Amazon | Barnes & Noble | iBooks | Kobo



Title: Frozen (Book 2)
Author: Eve Silver
Publisher: Independent
Pages: 93
Genre: Sci-fi Romance
Raina and Wizard are back, racing across the Northern Waste to outrun ice pirates as they follow a distress call to an isolated community that just might hold the answers to the mystery of Wizard's missing-and-presumed-dead, now-possibly-alive sister, Tatiana. But instead of answers, all they find are buried secrets and a truckload of trouble.

For those of you who've been missing the Northern Waste, FROZEN is a brand new novella that takes place between the events of DRIVEN and HIDDEN. It can be read as a stand-alone.

Warning: FROZEN includes non-stop action, Reavers, snowscooters, plasguns, frigid temperatures, rebels, a heroine who's a blond tsunami with a backbone of pure steel, and a smart, hot hero who has a little difficulty with emotion.

Amazon | Barnes & Noble | iBooks | Kobo



Title: Hidden (Book 3)
Author: Eve Silver
Publisher: Independent
Pages: 346
Genre: Scifi Romance
“…[Silver] keeps bringing a fresh aspect to romance with strong worldbuilding and a poignant love story.
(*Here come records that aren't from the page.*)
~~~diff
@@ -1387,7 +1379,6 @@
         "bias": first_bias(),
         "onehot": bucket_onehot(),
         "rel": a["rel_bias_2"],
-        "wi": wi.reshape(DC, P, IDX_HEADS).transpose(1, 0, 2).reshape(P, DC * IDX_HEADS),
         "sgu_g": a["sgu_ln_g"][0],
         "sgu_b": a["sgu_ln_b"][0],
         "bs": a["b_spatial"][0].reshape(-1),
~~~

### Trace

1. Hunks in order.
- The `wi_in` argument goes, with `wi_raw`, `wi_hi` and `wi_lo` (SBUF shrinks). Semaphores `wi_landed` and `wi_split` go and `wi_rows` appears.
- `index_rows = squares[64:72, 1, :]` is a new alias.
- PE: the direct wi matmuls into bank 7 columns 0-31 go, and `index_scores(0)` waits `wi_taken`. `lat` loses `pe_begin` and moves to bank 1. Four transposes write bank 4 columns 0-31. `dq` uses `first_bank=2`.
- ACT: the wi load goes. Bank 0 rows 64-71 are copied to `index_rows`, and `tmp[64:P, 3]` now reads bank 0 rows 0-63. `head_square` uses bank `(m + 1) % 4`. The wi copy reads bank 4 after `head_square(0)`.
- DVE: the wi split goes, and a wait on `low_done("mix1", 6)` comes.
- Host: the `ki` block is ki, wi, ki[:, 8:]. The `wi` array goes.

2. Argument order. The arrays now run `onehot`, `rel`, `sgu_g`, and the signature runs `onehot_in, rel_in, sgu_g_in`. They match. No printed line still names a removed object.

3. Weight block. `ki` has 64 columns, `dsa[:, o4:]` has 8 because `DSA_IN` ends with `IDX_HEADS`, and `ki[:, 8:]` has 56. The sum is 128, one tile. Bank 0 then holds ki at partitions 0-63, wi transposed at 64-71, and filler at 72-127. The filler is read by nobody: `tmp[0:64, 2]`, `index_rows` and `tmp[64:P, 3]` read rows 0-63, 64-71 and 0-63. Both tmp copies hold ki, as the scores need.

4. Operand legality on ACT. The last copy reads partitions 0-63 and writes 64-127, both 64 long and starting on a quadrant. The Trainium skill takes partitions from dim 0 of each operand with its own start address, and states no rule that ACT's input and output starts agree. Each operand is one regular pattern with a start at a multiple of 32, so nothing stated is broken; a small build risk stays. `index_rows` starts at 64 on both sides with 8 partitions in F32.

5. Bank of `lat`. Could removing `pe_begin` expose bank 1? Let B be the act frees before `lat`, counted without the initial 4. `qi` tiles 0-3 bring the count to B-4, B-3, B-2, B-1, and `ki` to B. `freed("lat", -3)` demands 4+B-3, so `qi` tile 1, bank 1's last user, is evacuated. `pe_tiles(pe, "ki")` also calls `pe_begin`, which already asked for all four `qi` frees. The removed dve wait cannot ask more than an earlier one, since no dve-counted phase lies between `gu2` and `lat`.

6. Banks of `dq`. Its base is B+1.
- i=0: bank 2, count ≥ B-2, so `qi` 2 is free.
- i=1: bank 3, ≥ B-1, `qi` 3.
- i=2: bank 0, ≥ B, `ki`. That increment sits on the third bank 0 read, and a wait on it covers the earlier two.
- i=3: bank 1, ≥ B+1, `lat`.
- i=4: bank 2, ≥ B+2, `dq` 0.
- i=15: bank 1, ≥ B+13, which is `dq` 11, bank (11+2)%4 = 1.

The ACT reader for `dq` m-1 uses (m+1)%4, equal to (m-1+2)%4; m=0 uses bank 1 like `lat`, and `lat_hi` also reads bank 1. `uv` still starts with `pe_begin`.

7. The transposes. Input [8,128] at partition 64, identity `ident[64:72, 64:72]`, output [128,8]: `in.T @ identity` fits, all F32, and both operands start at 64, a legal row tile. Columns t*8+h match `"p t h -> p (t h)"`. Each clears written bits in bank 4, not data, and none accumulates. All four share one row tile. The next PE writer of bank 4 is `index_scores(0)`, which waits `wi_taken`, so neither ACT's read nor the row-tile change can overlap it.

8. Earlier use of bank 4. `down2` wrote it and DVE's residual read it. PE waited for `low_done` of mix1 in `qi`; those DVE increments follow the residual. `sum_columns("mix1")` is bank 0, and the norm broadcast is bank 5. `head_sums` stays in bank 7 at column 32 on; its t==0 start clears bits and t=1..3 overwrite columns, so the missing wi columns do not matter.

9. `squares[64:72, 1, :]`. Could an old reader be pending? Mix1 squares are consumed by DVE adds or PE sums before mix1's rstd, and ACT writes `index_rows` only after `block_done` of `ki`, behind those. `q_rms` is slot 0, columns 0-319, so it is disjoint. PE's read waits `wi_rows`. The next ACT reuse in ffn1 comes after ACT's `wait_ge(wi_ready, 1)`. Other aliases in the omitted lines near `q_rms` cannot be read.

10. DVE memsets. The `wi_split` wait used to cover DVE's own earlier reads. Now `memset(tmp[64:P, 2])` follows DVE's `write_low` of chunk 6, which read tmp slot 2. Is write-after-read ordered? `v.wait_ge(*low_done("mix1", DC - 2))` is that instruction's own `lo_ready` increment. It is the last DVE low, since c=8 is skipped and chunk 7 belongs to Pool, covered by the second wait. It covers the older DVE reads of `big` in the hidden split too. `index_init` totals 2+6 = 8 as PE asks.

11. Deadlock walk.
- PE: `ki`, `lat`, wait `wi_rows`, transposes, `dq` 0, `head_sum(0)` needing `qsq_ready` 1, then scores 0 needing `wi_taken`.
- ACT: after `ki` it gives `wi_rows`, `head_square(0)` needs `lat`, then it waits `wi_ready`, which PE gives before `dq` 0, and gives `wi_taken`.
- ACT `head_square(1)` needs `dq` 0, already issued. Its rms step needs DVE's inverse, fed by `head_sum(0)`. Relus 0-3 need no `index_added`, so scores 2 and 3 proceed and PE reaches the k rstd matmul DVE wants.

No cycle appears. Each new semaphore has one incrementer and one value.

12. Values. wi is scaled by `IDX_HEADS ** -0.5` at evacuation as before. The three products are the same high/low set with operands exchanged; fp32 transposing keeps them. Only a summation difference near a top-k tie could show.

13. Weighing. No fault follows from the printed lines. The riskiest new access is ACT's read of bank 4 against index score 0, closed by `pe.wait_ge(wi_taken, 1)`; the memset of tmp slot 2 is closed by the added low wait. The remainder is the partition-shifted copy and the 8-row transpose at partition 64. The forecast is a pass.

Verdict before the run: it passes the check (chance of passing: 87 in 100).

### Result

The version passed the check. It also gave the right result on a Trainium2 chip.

It's a true marriage of the themes of fantasy/science fiction and romance…”—DearAuthor.com

For most of her life Tatiana was imprisoned, tortured in the name of science, her DNA used to create a plague that could wipe out the entire population of the Northern Waste. But since her escape she's no one's victim. Not any more. She means to hunt down her tormentor, kill him, and destroy the plague he created. Nothing slows her down or distracts her from her mission. Until she encounters the mysterious Tristan who claims his goals match hers.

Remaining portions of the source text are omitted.